For many, the spoiler was Ralph Nader, leader of the Green Party, who drew votes away from Gore. For others, it was the dysfunctional Florida voting system. Still others blamed Katherine Harris, Florida State Attorney General, who confirmed the official vote count. Or the Supreme Court. Or Gore himself, who seemed so overstarched as a candidate that he even lost his own state of Tennessee.
In a sense, they are all correct. Any number of factors could have tilted the election in Gore’s favor. In the language of the Academy, we would say that the 2000 presidential election was highly contingent: the outcome wasn’t set in stone. It could have turned out differently.
As an idea, contingency has considerable heft across the disciplines of the Academy. On the science side, evolutionary biologists, have written extensively about the degree to which evolution depended upon contingencies of the environment, that the concept of fitness does not only apply to the fleetest fox or the brawniest buck, but sometimes to the dumb luck of being well adapted to an unforeseeable event. Steven Jay Gould writes about this in regards to the middle-Cambrian organisms discovered in the Burgess Shale Formation.
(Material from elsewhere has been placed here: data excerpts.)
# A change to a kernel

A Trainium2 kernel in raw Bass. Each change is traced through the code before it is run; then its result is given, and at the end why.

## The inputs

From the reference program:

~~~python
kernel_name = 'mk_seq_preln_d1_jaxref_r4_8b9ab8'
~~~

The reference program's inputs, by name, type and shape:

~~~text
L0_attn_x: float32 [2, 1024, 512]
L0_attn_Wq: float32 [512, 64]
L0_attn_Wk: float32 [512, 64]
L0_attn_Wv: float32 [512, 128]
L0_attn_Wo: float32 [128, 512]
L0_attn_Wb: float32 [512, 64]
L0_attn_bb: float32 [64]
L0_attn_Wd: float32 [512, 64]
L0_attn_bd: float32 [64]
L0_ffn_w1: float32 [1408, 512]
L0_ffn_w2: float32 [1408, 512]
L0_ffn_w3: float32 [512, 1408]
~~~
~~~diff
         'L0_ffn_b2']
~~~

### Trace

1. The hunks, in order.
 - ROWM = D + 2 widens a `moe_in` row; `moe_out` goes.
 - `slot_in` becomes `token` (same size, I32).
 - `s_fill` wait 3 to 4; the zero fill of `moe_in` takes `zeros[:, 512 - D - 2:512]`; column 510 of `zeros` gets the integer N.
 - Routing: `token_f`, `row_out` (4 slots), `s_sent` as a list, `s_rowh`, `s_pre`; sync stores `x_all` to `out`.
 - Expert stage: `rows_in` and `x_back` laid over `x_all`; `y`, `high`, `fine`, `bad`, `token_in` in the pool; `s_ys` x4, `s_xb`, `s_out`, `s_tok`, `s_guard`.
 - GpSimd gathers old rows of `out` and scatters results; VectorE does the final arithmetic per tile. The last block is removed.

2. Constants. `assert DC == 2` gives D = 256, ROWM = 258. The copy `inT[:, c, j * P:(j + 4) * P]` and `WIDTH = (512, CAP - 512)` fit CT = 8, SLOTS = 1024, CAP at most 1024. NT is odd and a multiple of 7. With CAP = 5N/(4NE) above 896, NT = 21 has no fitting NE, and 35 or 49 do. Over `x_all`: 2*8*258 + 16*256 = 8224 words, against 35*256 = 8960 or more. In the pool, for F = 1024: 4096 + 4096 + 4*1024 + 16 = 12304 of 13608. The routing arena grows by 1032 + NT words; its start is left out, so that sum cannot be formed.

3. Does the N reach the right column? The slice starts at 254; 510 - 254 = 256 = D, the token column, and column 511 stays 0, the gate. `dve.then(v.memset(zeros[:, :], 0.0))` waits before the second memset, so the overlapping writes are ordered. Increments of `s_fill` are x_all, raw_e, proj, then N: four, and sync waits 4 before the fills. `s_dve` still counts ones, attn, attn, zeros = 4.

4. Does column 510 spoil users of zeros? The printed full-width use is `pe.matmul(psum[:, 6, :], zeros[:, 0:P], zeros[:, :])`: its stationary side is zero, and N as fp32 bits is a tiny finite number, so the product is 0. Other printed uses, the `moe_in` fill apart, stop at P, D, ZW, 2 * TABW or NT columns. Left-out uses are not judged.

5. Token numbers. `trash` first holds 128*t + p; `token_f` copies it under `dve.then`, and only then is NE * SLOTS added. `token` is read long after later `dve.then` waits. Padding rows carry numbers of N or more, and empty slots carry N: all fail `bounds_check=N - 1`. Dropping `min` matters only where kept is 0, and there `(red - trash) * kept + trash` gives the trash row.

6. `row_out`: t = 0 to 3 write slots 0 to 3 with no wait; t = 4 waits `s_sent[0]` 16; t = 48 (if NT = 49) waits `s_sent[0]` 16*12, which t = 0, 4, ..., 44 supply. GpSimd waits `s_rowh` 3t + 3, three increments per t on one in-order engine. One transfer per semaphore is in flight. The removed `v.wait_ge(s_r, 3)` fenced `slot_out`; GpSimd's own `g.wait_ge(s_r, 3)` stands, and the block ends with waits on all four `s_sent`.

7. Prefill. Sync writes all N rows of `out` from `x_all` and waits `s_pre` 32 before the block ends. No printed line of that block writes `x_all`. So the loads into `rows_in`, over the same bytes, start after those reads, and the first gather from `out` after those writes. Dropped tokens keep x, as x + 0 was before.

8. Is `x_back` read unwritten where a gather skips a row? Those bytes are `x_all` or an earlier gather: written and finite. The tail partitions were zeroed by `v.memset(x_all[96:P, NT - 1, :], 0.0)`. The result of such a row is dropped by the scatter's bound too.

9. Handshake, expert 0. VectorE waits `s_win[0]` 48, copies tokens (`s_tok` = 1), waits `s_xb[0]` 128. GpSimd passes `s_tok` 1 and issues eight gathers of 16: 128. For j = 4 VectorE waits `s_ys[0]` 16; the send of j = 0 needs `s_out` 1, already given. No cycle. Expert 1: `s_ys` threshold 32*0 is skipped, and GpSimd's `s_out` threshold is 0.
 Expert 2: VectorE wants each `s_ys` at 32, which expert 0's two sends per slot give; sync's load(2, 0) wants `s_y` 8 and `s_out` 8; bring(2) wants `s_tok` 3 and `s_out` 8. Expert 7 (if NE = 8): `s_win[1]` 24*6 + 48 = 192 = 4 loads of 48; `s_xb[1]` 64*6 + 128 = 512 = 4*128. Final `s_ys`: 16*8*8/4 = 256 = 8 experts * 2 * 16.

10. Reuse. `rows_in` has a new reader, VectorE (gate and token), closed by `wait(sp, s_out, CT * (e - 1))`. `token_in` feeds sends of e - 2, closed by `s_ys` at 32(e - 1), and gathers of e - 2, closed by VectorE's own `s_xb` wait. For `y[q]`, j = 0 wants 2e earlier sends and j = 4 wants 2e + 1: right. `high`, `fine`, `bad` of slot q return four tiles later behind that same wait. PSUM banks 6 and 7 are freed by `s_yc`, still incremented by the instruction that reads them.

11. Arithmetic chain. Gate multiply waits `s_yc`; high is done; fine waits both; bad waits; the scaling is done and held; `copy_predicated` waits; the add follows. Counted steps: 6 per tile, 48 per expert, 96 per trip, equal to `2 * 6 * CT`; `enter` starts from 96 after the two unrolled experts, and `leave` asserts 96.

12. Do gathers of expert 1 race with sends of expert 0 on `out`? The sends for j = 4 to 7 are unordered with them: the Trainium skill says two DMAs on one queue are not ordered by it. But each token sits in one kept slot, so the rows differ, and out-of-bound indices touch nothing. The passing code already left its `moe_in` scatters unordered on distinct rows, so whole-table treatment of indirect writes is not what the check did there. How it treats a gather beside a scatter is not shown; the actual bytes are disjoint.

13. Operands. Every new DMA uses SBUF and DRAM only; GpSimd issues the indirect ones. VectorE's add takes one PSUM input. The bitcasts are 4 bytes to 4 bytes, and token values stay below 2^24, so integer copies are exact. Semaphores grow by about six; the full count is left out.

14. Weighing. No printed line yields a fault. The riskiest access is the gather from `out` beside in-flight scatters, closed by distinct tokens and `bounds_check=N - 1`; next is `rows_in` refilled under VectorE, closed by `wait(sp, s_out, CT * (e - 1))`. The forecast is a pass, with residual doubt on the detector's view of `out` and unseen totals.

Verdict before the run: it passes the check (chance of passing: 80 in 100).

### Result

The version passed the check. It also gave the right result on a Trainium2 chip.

Better known to the rest of us are early mammals who managed to win the Darwinian lottery by being around when a comet the size of Manhattan plowed into the Earth 65 million years ago. Although the evolutionary implications of this event are still hotly debated, few doubt that something big happened to disrupt ecosystems all over the world, ultimately leading to the extinction of the dinosaurs.
The K-T extinction event, as its called, makes clear an important point: even if history of life on earth is based upon slow, incremental changes to species over time, its evolutionary course was unpredictable. Life, like the Cretaceous comet of death, could have taken a different path. Had it done so, perhaps we would all be frightened weasel-like creatures, stealing our food in the shadows of brontosaurs and pteranodons. (For more on weasels and evolution, visit John Lynch’s Stranger Fruit)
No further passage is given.